I've tried waiting a while and it's always "On", and never "Off".
Comment 67 Szilárd Páll 2018-09-05 14:51:33 UTC
Ping, is there any more feedback that can aid in getting to the bottom of this. I see ~0.7-0.8 Wh drain in sleep which is really unsustainable.

BTW, I've tried checking the PCH IP gating check and in my case I do see it switching:

 $ while true; do sudo grep SPA /sys/kernel/debug/pmc_core/pch_ip_power_gating_status; sleep 10s; done 
PCH IP: 4  - SPA                             	State: On
PCH IP: 4  - SPA                             	State: On
PCH IP: 4  - SPA                             	State: Off
PCH IP: 4  - SPA                             	State: Off
PCH IP: 4  - SPA                             	State: On
PCH IP: 4  - SPA                             	State: Off
PCH IP: 4  - SPA                             	State: Off
PCH IP: 4  - SPA                             	State: Off
PCH IP: 4  - SPA                             	State: Off
PCH IP: 4  - SPA                             	State: On
PCH IP: 4  - SPA                             	State: Off
PCH IP: 4  - SPA                             	State: Off
PCH IP: 4  - SPA                             	State: Off
PCH IP: 4  - SPA                             	State: Off
PCH IP: 4  - SPA                             	State: Off
PCH IP: 4  - SPA                             	State: Off
PCH IP: 4  - SPA                             	State: On
PCH IP: 4  - SPA                             	State: Off
PCH IP: 4  - SPA                             	State: On
PCH IP: 4  - SPA                             	State: On
PCH IP: 4  - SPA                             	State: On
PCH IP: 4  - SPA                             	State: On
PCH IP: 4  - SPA                             	State: Off
PCH IP: 4  - SPA                             	State: Off
PCH IP: 4  - SPA                             	State: On
PCH IP: 4  - SPA                             	State: On
PCH IP: 4  - SPA                             	State: Off
PCH IP: 4  - SPA                             	State: On
PCH IP: 4  - SPA                             	State: On
PCH IP: 4  - SPA                             	State: On
PCH IP: 4  - SPA                             	State: Off
PCH IP: 4  - SPA                             	State: On
Comment 68 Srinivas Pandruvada 2018-09-05 15:16:12 UTC
Pall:
You may have different issue. Did you do powertop --auto-tune and run script in comment 38?
Comment 69 Srinivas Pandruvada 2018-09-05 15:18:15 UTC
Tso:
In your case I think NVMe is keeping the root bridge busy? I don't have such NVMe card.
Mario,
Do you happen to have such card?
Comment 70 Paul Menzel 2018-09-05 15:24:10 UTC
(In reply to Srinivas Pandruvada from comment #69)
> Tso:
> In your case I think NVMe is keeping the root bridge busy? I don't have such
> NVMe card.
> Mario,
> Do you happen to have such card?

Could this be the same issue as bug #196907, where there are problems with a PC300 NVMe SK hynix 512GB?

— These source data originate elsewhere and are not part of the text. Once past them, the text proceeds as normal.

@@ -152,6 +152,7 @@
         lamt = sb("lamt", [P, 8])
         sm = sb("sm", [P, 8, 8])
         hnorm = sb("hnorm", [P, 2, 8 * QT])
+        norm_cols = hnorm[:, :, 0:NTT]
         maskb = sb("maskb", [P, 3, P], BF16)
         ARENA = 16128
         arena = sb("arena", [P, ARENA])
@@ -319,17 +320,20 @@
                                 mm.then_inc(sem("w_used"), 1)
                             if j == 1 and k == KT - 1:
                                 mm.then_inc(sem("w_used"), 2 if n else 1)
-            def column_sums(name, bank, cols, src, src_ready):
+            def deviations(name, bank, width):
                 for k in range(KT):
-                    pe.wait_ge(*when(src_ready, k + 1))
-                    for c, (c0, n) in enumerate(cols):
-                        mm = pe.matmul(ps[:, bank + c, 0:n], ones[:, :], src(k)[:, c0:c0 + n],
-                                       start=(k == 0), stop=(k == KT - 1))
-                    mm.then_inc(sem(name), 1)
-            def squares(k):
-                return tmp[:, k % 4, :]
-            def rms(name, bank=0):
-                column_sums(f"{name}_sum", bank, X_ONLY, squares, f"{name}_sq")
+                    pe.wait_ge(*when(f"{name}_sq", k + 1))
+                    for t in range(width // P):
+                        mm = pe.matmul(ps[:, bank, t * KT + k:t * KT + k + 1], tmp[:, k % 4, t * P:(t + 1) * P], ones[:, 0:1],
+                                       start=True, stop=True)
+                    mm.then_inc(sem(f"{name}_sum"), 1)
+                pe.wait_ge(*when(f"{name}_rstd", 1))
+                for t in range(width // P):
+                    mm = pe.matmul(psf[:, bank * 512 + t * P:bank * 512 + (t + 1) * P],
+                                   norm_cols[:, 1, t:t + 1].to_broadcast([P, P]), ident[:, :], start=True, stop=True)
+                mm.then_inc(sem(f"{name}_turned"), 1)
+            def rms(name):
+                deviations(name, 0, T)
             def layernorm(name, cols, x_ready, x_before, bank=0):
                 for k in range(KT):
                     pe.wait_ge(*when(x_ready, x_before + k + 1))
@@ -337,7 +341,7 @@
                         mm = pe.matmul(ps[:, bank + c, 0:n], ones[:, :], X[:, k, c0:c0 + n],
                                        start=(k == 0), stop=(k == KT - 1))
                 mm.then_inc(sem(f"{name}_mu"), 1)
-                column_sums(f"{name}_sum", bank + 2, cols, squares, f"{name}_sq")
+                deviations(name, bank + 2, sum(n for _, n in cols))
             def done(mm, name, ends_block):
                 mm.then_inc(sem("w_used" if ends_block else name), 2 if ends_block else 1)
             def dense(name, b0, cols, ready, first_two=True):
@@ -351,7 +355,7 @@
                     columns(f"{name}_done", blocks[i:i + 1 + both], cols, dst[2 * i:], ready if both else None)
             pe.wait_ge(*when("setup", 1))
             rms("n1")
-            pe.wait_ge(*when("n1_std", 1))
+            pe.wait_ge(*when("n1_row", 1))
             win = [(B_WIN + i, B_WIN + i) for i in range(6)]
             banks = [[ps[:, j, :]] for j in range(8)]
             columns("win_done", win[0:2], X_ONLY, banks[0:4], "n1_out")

[1]: https://bugzilla.kernel.org/show_bug.cgi?id=196907
Comment 71 Szilárd Páll 2018-09-05 16:37:55 UTC
(In reply to Srinivas Pandruvada from comment #68)
> Pall:
> You may have different issue. Did you do powertop --auto-tune and run script
> in comment 38?

Yes and no. I powertop --auto-tune at startup, so that's been done.

When it comes to the low_power_idle_cpu_residency_us, I get non-zero value reported. Not entirely sure whether that makes my issue different?

BTW, I have the XPS 13 9370 with the same NVME drive as T. Tso just 512 GB in size (model KXG50ZNV512G NVMe TOSHIBA 512GB).
Comment 72 Srinivas Pandruvada 2018-09-05 18:02:51 UTC
Paul Menzel: I can't say that I don't see turbostat output in that bug to check while not doing suspend to idle the system has a residency lower than PC3.

But won't hurt and try to blacklist.
Can anybody try?
Comment 73 Mario Limonciello 2018-09-05 18:17:20 UTC
Drive falling off the bus over s2idle and a drive staying awake are two different problems to me.

Blacklisting s2idle will certainly work around high power consumption, but there appears to still be at least one (maybe two) real cases of higher power consumption with these particular NVMe SSDs.

With NVMe, the expectation is that (Autonomous Power State Transition) is used to put the SSD into lower power states.  If you look at Ted's output you'll notice two "non-operational" states that have a much lower power consumption (ps3 and ps4)

ps    3 : mp:0.0500W non-operational enlat:1500 exlat:1500 rrt:3 rrl:3
          rwt:3 rwl:3 idle_power:- active_power:-
ps    4 : mp:0.0030W non-operational enlat:50000 exlat:80000 rrt:4 rrl:4
          rwt:4 rwl:4 idle_power:- active_power:-

In order for the PCH to show s0 residency the SSD needs to be spending enough time idle to automatically enter those states in micro seconds (enlat).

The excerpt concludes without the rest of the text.